Le choix, annoncé mercredi 15 septembre, de l’Australie de rompre un gigantesque contrat conclu en 2016 avec la France pour la fourniture de sous-marins conventionnels, Canberra au profit des sous-marins à propulsion nucléaire à l’aide de technologies américaines et britanniques, a déclenché une importante brouille diplomatique entre Paris et ses alliés mais, surtout, a soulevé des questions sur l’efficacité des renseignements français.
Une double insulte pour la France, qui voit son industrie navale dépouillée d’un contrat d’une valeur à la signature de 50 milliards de dollars australiens (31 milliards d’euros dont 8 milliards pour la partie française), et qui assiste, médusée, à un vaste partenariat de sécurité avec l’Australie et le Royaume-Uni dans la zone indo-pacifique, sans qu’elle n’ait été consultée, malgré son implication dans la région depuis plusieurs années.
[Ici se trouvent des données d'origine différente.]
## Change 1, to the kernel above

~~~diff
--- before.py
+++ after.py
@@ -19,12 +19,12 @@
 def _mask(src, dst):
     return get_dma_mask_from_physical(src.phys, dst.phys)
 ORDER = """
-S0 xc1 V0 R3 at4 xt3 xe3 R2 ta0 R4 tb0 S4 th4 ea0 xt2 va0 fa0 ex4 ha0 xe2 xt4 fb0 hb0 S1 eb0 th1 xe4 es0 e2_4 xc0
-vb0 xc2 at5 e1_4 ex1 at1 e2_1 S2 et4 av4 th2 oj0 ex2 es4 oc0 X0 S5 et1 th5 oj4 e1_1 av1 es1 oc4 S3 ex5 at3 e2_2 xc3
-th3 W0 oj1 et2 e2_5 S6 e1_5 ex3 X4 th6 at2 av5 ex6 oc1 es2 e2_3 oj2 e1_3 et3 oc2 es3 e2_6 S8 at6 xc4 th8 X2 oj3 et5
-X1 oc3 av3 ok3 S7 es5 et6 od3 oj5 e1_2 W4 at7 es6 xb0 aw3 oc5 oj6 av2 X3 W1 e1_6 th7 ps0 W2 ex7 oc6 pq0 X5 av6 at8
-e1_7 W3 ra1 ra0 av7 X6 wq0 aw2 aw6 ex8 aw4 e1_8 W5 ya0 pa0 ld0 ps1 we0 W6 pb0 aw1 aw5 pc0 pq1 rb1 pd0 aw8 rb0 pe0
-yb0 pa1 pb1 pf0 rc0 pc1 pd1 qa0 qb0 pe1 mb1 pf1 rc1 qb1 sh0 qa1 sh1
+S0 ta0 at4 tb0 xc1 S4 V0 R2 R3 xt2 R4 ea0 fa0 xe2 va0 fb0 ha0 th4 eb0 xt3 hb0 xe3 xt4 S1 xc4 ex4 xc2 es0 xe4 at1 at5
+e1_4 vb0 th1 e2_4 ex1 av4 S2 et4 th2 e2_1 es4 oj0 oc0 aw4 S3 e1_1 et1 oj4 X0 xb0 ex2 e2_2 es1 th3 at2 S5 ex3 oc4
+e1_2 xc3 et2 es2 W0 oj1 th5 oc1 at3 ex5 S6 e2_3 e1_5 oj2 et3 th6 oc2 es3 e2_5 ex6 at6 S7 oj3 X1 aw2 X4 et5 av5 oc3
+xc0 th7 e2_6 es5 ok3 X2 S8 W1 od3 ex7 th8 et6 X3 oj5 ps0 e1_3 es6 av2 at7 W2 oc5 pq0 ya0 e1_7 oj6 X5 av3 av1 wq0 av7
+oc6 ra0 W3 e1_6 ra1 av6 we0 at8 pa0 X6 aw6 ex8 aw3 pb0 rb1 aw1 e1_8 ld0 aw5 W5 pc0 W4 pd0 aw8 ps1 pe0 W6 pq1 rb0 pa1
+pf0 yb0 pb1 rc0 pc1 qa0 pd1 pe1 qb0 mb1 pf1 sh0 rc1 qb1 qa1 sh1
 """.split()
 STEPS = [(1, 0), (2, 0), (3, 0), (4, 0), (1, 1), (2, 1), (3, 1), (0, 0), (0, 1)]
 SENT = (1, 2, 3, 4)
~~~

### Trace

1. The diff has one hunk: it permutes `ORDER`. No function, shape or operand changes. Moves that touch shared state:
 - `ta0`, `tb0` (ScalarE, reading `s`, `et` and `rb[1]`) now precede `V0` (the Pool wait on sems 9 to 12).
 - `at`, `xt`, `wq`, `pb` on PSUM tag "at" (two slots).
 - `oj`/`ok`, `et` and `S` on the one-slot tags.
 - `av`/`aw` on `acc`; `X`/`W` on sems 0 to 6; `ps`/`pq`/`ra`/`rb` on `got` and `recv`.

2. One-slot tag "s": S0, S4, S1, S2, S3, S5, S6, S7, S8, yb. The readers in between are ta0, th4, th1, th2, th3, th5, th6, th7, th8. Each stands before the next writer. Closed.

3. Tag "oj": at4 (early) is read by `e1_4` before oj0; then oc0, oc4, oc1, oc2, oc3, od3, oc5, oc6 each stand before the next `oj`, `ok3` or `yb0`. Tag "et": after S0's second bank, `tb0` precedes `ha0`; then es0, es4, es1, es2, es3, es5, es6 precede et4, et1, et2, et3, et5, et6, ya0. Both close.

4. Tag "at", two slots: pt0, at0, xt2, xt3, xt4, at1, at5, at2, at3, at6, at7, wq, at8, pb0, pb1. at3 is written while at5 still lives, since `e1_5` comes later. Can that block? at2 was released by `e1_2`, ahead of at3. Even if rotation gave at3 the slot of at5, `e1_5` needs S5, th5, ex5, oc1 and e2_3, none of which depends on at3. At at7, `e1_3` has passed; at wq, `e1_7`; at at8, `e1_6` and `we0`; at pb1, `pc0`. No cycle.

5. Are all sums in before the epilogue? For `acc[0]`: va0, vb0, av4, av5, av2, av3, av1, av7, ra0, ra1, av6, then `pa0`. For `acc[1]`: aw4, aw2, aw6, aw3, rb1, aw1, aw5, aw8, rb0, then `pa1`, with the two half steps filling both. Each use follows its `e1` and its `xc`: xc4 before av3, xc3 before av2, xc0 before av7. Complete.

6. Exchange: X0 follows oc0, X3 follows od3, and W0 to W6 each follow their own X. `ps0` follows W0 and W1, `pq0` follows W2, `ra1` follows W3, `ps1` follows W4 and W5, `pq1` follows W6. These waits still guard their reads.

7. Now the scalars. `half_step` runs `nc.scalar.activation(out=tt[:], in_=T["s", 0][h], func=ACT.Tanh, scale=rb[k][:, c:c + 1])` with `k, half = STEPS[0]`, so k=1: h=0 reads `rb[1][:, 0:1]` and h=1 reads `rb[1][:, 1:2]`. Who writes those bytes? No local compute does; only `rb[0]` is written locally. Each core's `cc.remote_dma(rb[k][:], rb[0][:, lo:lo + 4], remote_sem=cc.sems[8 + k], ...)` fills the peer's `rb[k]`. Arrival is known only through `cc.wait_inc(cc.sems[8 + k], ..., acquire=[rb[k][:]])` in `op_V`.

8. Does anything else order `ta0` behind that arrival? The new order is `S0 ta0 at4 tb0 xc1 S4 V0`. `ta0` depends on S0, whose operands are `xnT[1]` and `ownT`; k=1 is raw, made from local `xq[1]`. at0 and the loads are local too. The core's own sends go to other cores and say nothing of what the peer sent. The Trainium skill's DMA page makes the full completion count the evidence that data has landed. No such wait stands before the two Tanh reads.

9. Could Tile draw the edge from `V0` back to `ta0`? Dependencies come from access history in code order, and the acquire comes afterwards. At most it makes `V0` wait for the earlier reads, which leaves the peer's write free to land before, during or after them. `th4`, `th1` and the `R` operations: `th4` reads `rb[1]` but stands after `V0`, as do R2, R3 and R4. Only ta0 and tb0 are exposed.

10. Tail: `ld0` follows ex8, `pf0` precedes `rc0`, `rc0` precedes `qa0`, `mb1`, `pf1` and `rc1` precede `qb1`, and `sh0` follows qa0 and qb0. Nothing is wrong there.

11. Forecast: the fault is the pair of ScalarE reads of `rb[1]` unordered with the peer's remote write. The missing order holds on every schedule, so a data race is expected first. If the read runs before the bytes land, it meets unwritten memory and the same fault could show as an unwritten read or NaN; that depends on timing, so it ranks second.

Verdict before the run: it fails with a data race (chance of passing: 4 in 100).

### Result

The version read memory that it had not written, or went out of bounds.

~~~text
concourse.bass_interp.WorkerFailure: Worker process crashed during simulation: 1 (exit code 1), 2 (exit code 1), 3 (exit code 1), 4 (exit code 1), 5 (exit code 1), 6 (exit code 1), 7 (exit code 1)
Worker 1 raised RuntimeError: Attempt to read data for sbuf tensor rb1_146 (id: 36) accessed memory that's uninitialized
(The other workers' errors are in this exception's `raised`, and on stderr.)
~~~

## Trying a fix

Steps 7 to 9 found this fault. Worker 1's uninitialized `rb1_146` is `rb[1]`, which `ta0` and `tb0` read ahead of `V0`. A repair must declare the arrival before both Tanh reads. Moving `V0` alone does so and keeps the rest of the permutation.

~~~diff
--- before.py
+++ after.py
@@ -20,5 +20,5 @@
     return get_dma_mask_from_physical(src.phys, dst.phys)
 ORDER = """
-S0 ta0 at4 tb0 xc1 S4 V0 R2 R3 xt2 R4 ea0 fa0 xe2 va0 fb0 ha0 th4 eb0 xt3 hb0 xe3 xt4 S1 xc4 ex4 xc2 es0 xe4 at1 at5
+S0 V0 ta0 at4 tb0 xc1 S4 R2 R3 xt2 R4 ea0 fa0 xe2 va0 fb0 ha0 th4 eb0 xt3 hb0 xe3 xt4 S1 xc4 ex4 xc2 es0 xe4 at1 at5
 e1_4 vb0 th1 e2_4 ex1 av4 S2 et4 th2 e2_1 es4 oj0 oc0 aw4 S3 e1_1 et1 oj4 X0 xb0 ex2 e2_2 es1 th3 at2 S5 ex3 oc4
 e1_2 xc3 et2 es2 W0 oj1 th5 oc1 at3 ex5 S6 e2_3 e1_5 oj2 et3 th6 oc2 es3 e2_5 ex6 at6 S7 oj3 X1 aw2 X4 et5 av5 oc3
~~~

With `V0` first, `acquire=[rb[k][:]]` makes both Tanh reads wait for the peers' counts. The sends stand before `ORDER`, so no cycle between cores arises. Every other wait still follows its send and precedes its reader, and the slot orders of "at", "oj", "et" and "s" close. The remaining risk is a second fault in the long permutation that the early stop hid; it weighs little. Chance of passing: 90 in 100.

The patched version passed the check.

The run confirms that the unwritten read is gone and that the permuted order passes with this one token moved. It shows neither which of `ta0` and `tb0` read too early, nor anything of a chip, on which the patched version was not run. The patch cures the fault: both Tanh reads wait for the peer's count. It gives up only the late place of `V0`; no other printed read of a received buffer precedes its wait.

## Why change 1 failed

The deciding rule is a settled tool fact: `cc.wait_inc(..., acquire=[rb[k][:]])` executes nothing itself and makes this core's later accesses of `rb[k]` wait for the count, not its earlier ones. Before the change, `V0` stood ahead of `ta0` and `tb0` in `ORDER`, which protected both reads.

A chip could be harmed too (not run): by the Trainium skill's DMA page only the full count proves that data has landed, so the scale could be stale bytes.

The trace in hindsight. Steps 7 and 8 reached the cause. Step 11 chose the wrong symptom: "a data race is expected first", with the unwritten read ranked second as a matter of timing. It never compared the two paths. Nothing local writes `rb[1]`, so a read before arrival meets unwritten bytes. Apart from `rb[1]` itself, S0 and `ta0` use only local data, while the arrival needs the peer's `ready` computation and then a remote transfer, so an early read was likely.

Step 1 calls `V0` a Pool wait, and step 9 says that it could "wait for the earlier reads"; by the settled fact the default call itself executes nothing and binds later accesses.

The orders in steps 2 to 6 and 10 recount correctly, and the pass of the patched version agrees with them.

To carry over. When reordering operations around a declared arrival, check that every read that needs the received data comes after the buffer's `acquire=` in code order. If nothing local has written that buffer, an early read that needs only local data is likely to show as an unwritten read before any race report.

Le journaliste Philippe Labro ne cache plus sa colère. «On sait que tout le monde écoute tout le monde. Les alliés, en particulier, s’écoutent entre eux», a-t-il déclaré dans un enregistrement vidéo diffusé par le journal Le Point. L’opération Hookless et l’éviction du français Naval Group dans cette affaire de vente de sous-marins ont été négociées depuis des mois. Le montage tripartite n’a pas été anticipé par les services secrets incapables d’en intercepter les indices. «C’est une faillite des services secrets français», déplore-il.
La valeur de du contrat annulé est désormais estimée à 90 milliards de dollars australiens (56 milliards d’euros) en raison de dépassement de coûts et d’effets de change. La France se prépare à un long contentieux juridique afin de définir le montant de ces pénalités. Alors que les Australiens semblent avoir considéré que leurs intérêts géostratégiques primaient sur le reste, la réputation de la France et l’efficacité de ses renseignements ont été sérieusement écornées.
Le Sénat, qui a fustigé «une décision grave aux conséquences lourdes» et a dit s’interroger sur «la nature exacte» de la relation entre Paris et Washington, alors que la colère gronde après des informations affirmant que même l’UE n’avait «pas été informée» du pacte de sécurité conclu entre les Etats-Unis, l’Australie et le Royaume-Uni pour la région indopacifique. Sûrement, l’annulation du contrat d’achat de sous-marins français en faveur de navires américains à propulsion nucléaire est une déroute énorme pour les renseignements français.